What you are asked to do:
Show every line below where "given" can be found.

Data entries:
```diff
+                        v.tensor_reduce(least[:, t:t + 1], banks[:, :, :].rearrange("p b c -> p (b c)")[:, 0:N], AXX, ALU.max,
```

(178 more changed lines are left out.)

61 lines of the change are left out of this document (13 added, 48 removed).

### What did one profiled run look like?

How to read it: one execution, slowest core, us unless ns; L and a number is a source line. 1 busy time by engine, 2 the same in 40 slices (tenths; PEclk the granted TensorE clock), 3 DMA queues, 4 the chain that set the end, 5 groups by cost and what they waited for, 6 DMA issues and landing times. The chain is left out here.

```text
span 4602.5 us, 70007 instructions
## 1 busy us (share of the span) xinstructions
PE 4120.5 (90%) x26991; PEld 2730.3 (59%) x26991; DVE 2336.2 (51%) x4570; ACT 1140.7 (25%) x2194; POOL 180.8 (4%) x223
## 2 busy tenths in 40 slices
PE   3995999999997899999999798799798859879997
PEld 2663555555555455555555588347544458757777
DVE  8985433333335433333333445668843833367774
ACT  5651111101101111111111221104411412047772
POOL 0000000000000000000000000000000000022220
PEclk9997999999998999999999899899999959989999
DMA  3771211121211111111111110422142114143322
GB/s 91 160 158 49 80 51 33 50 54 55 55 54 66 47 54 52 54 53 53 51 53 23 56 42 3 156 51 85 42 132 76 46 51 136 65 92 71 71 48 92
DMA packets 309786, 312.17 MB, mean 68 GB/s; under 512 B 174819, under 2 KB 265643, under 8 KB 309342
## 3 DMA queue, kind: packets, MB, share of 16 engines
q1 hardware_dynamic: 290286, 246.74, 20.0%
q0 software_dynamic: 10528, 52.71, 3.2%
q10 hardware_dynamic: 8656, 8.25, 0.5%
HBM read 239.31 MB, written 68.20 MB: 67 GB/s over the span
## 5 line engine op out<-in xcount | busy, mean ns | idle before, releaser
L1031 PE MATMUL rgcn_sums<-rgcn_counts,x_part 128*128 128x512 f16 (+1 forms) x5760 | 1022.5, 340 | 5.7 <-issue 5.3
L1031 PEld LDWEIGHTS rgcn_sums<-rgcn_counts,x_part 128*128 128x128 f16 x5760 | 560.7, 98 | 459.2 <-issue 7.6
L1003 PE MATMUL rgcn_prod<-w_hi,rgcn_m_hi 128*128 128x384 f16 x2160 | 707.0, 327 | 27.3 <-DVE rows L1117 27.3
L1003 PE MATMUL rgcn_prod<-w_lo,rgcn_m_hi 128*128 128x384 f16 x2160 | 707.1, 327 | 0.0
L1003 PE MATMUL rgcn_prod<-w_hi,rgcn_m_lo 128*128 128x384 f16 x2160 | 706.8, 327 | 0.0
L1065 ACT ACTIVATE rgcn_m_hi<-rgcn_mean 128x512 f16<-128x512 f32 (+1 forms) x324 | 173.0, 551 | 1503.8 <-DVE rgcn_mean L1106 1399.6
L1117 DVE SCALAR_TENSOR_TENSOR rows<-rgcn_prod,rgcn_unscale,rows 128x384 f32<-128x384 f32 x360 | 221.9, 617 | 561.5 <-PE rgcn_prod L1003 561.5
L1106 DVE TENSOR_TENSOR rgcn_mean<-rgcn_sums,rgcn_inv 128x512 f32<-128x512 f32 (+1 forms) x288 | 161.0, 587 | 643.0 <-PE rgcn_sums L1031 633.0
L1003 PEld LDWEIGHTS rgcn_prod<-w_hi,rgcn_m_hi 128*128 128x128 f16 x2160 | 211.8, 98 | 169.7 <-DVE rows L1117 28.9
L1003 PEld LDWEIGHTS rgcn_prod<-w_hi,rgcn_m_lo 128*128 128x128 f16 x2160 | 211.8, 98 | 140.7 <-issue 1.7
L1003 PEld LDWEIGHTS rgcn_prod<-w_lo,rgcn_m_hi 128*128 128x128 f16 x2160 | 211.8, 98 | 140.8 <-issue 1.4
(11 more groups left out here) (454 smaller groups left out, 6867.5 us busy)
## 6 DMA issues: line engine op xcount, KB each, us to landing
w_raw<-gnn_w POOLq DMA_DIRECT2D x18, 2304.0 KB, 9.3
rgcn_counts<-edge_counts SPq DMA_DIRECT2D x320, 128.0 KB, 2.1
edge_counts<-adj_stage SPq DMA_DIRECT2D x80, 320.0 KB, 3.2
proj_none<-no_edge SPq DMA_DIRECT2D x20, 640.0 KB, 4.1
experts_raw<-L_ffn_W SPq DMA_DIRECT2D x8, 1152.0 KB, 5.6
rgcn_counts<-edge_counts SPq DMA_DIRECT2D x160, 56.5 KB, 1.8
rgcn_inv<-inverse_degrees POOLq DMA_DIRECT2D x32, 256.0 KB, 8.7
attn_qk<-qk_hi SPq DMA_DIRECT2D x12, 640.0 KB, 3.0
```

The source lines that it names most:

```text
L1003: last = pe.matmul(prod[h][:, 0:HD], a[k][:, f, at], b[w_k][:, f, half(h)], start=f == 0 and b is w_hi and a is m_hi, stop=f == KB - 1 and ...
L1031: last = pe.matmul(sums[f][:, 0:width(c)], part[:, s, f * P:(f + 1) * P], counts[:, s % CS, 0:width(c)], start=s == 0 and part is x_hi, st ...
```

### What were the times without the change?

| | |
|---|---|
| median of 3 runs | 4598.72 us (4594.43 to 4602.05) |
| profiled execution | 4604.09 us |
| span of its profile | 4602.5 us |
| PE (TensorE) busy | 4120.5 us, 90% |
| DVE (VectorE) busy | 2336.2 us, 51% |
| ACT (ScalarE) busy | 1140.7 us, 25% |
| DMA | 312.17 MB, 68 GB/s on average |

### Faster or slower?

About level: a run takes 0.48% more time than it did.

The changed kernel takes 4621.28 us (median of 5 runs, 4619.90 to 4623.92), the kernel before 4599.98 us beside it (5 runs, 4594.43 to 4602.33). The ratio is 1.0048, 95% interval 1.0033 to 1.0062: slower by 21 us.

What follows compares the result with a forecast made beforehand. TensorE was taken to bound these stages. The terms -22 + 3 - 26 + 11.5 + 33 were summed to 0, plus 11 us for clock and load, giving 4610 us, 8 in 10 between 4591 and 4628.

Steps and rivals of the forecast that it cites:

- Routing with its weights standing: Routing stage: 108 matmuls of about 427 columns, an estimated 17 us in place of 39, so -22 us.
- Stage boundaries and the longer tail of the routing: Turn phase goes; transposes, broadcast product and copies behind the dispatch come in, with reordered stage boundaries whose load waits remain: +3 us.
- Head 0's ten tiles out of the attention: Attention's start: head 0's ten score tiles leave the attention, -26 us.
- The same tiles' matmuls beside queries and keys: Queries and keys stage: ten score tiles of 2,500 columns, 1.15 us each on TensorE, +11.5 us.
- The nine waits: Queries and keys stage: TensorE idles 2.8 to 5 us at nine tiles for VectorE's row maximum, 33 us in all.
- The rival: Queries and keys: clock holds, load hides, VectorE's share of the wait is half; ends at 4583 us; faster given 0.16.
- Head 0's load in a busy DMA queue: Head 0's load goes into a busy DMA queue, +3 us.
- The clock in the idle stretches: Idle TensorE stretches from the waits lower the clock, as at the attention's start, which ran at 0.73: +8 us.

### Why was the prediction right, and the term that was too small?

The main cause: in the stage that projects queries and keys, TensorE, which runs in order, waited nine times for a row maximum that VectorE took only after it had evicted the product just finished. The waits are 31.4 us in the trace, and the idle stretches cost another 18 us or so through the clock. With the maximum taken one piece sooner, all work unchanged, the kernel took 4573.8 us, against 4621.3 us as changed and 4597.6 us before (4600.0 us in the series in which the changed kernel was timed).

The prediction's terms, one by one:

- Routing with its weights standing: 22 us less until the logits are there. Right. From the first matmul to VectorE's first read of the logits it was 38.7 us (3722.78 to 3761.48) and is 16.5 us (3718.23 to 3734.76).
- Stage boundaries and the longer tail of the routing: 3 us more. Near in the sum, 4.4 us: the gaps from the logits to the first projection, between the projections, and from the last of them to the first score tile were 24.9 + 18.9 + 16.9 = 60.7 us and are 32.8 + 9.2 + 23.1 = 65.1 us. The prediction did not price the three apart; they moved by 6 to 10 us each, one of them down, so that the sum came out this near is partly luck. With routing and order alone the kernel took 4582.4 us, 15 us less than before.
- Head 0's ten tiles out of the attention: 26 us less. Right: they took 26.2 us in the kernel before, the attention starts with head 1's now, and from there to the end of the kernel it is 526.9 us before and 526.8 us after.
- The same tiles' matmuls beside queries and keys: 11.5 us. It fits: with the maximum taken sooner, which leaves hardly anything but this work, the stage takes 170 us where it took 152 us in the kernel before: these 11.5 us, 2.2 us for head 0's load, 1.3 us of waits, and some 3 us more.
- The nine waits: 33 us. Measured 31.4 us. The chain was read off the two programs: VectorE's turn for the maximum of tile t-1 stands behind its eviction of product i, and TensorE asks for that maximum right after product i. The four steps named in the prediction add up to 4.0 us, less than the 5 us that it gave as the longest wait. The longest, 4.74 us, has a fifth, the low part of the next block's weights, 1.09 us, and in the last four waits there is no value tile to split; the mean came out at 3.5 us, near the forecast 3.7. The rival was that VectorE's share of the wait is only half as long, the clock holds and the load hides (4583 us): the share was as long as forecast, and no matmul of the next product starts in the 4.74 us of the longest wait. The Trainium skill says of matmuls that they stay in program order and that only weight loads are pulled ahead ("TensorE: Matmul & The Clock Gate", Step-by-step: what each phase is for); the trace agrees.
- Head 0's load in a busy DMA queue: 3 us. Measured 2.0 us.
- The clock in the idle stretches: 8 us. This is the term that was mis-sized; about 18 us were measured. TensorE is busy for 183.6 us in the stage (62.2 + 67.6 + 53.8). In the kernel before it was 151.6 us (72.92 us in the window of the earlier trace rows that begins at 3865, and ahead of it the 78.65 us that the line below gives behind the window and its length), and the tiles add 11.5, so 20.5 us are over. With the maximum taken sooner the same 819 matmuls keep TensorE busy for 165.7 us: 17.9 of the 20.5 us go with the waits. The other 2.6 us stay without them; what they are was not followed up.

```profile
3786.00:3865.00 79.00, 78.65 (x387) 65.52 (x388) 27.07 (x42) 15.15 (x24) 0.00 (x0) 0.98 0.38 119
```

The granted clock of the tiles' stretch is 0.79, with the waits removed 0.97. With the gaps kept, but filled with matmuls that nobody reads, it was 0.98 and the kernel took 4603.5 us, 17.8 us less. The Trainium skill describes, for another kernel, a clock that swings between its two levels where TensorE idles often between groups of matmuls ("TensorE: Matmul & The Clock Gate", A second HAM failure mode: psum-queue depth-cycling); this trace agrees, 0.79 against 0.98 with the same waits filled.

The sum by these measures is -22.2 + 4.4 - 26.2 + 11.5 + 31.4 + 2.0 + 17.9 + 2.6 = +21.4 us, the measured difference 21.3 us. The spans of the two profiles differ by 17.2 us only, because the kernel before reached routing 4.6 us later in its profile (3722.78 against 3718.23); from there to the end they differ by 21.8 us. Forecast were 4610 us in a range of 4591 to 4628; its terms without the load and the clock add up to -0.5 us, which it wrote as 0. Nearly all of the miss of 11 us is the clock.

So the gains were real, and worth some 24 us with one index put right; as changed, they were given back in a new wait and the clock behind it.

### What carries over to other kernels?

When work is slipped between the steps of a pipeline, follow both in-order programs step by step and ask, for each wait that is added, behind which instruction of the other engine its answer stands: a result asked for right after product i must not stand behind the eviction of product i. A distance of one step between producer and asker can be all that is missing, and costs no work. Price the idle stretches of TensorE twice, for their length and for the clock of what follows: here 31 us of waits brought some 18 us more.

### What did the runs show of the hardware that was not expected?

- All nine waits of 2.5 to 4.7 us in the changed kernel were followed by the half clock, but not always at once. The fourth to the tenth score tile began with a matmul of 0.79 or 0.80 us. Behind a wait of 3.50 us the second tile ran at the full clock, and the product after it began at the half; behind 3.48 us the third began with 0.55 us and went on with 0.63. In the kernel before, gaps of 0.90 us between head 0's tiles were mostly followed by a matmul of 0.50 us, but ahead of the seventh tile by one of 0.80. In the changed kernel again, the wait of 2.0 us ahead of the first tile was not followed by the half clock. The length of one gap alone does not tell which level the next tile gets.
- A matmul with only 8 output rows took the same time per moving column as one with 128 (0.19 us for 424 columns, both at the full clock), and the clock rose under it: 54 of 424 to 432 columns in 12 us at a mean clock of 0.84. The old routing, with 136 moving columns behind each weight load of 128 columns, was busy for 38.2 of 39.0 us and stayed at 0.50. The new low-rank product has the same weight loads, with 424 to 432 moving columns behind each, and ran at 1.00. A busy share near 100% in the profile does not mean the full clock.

Your response:
- The rival: Queries and keys: clock holds, load hides, VectorE's share of the wait is half; ends at 4583 us; faster given 0.16.
So the gains were real, and worth some 24 us with one index put right; as changed, they were given back in a new wait and the clock behind it.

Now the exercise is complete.